While there are sparse efforts to tackle environmental issues in Africa-China relations, there is less cooperation between African and Chinese ministries and development agencies, NGOs, research centres, etc. in order to contribute to environmental protection and sustainability. For instance, even though there are bilateral talks and meetings between Chinese, South African, Kenyan and Tanzanian officials to overcome issues related to wildlife conservation, more needs to be done and FOCAC would be an ideal platform to draw policies against the destruction of wildlife in Africa and to put in place laws to sanction those who are involved in wildlife trafficking and trade.

Labour and Human Rights

Many myths surround labour and human rights related to Chinese companies’ involvement in Africa. Often, some academics and journalists claim with exaggeration that Chinese companies bring their workers to African countries. Though there are Chinese workers in Chinese state-run projects in Africa, there are far more African workers involved in Chinese companies on the continent and across the different sectors of activity.

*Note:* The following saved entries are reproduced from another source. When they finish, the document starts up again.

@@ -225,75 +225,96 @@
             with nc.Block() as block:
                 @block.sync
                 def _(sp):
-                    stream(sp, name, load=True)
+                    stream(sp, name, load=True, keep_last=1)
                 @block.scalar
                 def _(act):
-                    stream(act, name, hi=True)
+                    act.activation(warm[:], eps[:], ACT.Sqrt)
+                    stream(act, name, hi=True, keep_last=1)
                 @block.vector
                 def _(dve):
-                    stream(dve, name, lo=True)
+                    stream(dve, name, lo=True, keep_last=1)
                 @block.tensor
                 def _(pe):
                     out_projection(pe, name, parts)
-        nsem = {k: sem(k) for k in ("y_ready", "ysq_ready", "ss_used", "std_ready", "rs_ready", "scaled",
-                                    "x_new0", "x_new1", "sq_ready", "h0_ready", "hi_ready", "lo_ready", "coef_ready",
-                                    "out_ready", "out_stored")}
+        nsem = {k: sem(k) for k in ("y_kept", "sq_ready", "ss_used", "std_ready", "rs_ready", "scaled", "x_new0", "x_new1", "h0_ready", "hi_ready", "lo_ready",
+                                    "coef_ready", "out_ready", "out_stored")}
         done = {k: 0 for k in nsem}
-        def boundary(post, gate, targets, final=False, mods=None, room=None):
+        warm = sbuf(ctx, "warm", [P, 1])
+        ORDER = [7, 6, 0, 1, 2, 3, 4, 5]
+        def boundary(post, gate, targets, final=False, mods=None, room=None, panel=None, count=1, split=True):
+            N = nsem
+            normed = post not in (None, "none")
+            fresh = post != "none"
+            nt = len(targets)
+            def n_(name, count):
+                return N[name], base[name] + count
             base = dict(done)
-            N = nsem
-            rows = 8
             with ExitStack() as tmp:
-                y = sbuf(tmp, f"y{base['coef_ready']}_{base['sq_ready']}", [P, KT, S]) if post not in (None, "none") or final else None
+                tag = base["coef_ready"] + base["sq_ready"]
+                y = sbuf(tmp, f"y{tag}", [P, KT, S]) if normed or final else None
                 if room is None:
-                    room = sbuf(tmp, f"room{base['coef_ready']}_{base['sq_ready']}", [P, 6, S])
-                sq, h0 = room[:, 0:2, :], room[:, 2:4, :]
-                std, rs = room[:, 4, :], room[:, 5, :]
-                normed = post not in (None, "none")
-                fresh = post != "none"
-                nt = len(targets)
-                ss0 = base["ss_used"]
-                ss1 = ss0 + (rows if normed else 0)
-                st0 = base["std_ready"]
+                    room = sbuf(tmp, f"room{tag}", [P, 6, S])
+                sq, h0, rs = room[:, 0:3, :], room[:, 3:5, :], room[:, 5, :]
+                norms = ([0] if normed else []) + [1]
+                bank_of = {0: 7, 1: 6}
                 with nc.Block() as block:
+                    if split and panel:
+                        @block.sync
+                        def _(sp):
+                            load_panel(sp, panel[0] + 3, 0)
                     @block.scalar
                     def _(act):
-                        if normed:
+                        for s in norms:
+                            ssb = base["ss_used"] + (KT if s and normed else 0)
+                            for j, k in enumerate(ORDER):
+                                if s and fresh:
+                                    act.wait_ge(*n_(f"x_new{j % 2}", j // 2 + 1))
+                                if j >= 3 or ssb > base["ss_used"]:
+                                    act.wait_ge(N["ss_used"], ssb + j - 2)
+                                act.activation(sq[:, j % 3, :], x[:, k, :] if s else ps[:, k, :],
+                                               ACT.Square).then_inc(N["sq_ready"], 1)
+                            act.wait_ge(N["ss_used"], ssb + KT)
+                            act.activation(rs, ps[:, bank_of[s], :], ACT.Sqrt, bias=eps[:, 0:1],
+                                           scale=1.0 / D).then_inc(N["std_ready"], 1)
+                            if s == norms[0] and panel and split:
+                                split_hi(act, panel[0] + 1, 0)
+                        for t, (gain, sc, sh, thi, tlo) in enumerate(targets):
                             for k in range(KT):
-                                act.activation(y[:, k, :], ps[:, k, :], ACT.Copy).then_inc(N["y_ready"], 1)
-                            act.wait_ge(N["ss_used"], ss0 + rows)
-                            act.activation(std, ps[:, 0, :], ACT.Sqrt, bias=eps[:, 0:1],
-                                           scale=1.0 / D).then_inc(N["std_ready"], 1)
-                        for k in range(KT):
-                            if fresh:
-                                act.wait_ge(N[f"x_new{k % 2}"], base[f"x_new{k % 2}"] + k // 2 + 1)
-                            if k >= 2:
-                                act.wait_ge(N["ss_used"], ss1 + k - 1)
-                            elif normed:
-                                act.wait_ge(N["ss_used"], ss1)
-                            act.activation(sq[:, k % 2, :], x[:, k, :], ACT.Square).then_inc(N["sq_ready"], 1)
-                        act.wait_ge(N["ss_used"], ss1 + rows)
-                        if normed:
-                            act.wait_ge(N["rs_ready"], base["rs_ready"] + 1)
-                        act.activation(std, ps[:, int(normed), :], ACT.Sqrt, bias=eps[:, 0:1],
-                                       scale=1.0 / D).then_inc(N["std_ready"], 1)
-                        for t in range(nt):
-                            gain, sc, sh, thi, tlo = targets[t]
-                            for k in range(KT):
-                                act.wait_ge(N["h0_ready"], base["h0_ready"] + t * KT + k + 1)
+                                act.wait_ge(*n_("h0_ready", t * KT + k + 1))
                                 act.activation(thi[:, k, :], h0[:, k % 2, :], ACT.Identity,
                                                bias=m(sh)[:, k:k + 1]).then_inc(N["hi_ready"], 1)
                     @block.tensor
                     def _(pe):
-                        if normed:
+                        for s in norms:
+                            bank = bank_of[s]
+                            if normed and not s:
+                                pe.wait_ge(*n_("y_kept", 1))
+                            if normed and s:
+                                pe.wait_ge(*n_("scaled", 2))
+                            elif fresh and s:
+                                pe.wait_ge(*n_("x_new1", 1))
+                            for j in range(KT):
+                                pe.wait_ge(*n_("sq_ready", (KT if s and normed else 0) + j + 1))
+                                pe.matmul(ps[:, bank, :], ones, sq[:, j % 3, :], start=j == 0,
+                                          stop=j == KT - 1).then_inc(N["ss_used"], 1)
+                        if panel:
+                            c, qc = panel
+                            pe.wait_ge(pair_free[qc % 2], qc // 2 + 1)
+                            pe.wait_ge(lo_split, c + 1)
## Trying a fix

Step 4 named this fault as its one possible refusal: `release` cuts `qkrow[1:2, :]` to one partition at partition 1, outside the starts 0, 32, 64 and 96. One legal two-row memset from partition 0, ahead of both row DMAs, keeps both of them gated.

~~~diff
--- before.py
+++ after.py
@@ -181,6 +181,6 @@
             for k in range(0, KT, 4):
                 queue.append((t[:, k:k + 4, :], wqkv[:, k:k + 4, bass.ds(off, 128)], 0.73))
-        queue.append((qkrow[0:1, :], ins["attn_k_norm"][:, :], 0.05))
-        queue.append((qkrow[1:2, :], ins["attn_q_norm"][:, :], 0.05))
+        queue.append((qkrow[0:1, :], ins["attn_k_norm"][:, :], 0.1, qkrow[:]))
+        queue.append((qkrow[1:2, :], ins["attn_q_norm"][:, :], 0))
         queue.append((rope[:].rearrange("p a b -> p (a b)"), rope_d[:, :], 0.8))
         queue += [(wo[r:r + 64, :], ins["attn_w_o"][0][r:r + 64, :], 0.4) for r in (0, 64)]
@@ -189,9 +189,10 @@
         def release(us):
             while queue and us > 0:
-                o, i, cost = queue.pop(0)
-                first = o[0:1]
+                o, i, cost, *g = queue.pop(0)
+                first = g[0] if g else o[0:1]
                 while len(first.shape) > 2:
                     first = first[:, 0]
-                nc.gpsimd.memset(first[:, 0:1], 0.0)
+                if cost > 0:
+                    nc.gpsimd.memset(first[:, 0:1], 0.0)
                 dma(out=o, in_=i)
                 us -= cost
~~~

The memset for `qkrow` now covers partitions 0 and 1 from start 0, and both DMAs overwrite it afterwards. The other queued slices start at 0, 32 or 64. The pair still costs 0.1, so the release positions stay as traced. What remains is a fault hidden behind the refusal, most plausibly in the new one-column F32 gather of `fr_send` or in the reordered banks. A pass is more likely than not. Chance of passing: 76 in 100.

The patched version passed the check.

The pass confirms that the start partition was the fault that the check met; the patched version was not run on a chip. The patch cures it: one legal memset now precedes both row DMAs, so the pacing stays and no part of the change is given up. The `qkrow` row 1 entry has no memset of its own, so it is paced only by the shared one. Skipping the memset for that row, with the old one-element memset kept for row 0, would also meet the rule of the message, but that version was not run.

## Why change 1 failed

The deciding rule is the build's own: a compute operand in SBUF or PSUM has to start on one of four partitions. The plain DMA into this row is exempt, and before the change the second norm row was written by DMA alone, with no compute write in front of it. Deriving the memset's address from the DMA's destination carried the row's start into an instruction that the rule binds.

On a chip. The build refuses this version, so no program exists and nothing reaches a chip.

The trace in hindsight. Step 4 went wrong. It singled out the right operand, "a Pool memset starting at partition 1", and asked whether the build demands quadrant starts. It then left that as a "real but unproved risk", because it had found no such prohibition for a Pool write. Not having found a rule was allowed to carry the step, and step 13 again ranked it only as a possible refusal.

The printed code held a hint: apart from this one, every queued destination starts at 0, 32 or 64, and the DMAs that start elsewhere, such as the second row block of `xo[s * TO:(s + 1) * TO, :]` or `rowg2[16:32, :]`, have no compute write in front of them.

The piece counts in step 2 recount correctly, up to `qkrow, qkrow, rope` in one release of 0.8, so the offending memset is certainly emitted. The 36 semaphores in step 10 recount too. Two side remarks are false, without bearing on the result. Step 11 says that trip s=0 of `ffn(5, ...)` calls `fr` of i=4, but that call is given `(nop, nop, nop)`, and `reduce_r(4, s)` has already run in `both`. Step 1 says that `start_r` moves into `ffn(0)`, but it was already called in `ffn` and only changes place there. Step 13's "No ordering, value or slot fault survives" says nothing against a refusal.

However, while the myth about Chinese companies bringing Chinese labour into Africa does not depict the real story, a lot of issues do arise concerning labour relations between African workers and Chinese companies. Often, in the labour intensive sector, contracts are not signed between African workers and their Chinese employers. Therefore workers’ rights are not protected and Chinese companies’ managers do not comply with safety standards and guidelines, and labour laws and regulations in countries where they operate.

Unless unions and NGOs in African countries organise themselves and defend the rights of the African workers, competent ministries and agencies tend not to react to these issues. These are issues that exist in the labour environment in China and have been the cause of tensions between organised groups which defend the workers’ rights and the Chinese local, provincial and central government.

Rising tensions do not mean African and Chinese officials should not discuss labour and human rights issues. Through FOCAC, competent African and Chinese ministries and agencies should develop policies to monitor and assess the labour practices in Chinese companies in Africa in order to ensure that labour laws and regulations are followed and/or implemented, and that other labour related issues are addressed.